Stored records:
################
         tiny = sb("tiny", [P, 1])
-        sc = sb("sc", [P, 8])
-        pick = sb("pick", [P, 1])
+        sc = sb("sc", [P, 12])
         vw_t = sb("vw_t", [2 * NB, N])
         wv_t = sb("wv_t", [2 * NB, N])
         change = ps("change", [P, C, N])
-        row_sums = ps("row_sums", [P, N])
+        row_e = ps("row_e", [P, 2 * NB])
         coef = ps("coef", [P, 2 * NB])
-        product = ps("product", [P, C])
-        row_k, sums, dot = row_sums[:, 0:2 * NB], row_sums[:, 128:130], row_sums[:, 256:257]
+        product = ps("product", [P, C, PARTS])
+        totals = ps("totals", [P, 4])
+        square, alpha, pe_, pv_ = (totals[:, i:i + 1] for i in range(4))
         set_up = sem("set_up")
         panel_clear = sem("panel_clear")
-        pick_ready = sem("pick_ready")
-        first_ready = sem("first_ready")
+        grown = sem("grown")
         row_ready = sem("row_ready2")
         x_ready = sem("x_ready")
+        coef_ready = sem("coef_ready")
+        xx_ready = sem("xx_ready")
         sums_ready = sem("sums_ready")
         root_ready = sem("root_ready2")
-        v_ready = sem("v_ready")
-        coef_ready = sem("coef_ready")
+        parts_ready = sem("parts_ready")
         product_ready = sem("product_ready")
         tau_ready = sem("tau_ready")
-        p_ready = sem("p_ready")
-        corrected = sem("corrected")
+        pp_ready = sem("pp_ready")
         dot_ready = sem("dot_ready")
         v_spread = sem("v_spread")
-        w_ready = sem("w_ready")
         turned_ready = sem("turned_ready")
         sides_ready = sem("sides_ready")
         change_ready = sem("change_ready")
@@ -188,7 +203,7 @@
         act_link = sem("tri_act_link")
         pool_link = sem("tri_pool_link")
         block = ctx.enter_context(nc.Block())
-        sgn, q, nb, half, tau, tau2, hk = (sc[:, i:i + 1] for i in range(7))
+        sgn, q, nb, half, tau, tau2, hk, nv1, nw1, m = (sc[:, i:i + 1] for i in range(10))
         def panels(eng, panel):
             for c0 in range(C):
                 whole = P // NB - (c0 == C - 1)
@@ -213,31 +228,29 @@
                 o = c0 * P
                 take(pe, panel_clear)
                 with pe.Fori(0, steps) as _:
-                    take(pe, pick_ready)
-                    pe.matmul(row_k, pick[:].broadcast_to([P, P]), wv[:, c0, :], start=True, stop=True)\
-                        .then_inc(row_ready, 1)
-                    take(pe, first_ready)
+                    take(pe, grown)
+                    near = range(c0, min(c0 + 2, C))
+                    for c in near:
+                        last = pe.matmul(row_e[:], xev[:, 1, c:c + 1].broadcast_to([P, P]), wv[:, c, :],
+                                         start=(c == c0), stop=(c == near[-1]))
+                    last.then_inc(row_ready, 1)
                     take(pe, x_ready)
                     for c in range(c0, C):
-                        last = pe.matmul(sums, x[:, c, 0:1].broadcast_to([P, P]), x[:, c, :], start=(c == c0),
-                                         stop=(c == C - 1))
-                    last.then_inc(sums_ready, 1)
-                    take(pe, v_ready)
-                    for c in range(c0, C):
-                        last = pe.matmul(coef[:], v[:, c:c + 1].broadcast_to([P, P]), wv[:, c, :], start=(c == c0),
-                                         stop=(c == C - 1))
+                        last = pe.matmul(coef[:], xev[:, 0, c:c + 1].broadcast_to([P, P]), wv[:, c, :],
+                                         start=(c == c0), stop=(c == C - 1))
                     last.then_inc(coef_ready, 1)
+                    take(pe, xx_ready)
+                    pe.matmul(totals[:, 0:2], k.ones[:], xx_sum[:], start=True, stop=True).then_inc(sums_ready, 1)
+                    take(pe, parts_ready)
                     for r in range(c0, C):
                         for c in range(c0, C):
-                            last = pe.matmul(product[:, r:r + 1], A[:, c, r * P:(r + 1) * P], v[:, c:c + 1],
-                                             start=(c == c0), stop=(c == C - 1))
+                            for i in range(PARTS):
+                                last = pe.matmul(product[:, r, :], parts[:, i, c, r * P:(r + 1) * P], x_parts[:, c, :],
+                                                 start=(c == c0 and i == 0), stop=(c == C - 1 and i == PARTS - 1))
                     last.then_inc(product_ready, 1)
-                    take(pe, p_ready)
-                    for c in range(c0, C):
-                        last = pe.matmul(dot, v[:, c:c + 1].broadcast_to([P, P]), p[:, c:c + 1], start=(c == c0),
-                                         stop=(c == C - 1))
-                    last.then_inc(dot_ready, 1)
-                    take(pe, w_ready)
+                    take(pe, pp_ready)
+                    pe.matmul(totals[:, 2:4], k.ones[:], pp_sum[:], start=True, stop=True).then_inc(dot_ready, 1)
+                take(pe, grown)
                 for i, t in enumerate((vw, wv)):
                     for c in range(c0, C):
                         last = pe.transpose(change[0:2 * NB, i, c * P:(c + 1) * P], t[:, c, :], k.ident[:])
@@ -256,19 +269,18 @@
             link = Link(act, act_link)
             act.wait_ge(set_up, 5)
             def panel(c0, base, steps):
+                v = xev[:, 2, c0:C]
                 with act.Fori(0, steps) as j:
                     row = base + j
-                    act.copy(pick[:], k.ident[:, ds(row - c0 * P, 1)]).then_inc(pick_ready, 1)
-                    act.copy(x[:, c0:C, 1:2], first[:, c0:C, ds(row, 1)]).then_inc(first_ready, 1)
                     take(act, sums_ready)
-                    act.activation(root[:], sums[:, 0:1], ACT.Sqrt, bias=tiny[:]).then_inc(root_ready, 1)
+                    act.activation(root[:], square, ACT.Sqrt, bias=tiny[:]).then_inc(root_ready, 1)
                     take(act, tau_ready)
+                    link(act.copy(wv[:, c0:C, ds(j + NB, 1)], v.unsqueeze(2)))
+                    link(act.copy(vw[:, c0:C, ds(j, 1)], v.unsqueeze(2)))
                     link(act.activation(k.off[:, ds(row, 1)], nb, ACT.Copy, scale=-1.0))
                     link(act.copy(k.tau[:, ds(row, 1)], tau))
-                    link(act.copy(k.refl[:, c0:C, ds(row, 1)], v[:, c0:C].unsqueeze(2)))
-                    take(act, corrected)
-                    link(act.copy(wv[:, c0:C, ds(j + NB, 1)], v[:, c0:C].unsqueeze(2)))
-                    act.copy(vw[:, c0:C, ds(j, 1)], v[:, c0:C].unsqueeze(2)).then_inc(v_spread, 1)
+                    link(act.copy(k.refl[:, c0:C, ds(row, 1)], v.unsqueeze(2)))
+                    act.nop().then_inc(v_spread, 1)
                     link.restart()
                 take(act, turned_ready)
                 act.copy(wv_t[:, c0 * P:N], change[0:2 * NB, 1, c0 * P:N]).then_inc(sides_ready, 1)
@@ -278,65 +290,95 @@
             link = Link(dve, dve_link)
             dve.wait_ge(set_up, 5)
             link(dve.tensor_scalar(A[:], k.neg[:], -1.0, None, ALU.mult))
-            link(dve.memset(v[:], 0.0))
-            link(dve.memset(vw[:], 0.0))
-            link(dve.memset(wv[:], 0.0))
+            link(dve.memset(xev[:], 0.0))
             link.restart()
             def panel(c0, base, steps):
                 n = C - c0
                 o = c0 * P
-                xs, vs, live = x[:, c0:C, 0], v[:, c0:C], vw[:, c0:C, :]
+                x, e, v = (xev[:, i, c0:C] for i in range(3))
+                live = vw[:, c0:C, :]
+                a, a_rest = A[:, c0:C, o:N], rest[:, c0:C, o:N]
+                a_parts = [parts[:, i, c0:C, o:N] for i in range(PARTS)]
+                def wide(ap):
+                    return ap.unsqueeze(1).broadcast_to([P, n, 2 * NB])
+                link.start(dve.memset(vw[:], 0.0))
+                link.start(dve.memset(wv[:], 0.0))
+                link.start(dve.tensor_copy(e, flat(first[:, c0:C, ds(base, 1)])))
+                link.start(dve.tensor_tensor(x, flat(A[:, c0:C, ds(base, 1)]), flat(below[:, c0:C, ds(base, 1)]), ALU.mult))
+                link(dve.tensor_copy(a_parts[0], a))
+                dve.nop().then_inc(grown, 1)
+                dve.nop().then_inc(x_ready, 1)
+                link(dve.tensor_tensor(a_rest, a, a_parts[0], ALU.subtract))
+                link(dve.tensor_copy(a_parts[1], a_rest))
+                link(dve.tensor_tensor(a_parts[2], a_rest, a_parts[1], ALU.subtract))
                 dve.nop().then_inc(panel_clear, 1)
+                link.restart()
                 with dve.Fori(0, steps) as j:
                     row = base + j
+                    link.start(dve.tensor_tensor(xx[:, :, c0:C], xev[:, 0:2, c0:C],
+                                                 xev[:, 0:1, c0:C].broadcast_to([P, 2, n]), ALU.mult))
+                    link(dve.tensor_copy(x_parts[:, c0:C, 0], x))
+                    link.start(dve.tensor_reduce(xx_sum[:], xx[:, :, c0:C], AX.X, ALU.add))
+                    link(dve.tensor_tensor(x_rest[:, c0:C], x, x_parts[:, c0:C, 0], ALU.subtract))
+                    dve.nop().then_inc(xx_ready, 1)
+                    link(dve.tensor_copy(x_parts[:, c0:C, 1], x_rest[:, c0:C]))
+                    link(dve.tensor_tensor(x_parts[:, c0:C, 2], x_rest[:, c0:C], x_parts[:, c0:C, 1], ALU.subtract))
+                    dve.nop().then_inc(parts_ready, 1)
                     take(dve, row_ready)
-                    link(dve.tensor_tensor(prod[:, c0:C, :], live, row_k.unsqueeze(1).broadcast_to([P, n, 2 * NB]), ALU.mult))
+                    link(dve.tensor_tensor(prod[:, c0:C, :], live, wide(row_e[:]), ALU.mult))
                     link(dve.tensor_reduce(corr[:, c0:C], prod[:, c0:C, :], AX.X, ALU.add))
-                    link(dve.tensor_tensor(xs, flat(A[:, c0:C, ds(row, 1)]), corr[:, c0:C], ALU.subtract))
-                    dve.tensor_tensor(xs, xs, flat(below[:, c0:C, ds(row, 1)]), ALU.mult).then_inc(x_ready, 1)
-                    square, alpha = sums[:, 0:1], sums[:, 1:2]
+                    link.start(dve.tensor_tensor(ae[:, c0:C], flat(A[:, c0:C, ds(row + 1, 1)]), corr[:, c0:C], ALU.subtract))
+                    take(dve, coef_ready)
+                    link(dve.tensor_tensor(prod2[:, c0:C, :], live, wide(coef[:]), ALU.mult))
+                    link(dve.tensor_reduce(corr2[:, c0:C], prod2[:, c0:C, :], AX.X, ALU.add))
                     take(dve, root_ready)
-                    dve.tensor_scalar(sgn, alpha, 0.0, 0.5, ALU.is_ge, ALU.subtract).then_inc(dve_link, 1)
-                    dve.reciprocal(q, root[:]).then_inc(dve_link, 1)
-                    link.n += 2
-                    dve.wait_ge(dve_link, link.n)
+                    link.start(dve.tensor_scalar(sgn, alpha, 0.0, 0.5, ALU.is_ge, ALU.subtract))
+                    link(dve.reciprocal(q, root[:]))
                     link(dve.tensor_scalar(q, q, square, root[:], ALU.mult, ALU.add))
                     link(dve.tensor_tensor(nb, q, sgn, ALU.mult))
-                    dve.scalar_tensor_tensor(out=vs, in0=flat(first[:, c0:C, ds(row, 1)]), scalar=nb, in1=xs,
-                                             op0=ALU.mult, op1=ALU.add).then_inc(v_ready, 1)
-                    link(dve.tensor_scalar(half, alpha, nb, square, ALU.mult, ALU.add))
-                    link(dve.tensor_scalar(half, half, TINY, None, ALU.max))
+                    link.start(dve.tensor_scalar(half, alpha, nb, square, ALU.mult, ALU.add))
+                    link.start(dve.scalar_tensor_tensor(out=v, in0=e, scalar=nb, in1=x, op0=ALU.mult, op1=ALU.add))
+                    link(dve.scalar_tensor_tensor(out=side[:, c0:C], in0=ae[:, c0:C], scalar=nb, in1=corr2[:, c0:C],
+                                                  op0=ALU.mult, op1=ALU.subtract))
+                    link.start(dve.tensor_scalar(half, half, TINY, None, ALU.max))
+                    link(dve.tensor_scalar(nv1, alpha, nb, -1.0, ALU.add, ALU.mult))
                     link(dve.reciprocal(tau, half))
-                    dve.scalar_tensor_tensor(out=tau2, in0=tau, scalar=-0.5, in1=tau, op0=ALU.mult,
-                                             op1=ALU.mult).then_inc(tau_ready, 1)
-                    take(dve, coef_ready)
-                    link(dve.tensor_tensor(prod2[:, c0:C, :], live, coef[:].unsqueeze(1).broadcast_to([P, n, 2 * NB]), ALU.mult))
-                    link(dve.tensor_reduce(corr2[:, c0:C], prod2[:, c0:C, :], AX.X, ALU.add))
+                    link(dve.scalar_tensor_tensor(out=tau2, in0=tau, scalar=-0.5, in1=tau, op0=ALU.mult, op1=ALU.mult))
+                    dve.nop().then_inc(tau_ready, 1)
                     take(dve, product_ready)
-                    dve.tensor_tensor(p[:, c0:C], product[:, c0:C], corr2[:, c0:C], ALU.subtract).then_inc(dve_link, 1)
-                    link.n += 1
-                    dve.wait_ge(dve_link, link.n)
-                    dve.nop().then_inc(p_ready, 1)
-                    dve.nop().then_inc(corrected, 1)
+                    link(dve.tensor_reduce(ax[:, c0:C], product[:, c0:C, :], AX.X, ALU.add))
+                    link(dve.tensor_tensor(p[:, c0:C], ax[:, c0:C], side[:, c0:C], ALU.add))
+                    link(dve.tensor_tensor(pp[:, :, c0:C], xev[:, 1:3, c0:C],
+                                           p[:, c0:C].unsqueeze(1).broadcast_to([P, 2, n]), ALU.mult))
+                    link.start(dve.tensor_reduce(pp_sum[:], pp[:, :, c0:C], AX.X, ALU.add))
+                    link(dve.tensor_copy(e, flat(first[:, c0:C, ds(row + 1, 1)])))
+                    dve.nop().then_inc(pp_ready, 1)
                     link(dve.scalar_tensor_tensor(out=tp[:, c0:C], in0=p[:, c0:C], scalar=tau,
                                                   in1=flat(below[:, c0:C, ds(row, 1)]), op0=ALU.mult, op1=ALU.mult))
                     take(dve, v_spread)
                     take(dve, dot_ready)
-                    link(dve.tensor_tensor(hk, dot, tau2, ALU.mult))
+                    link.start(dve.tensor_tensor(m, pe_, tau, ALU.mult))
################
Number of lines holding "memset" in the data: give it, with nothing else.

6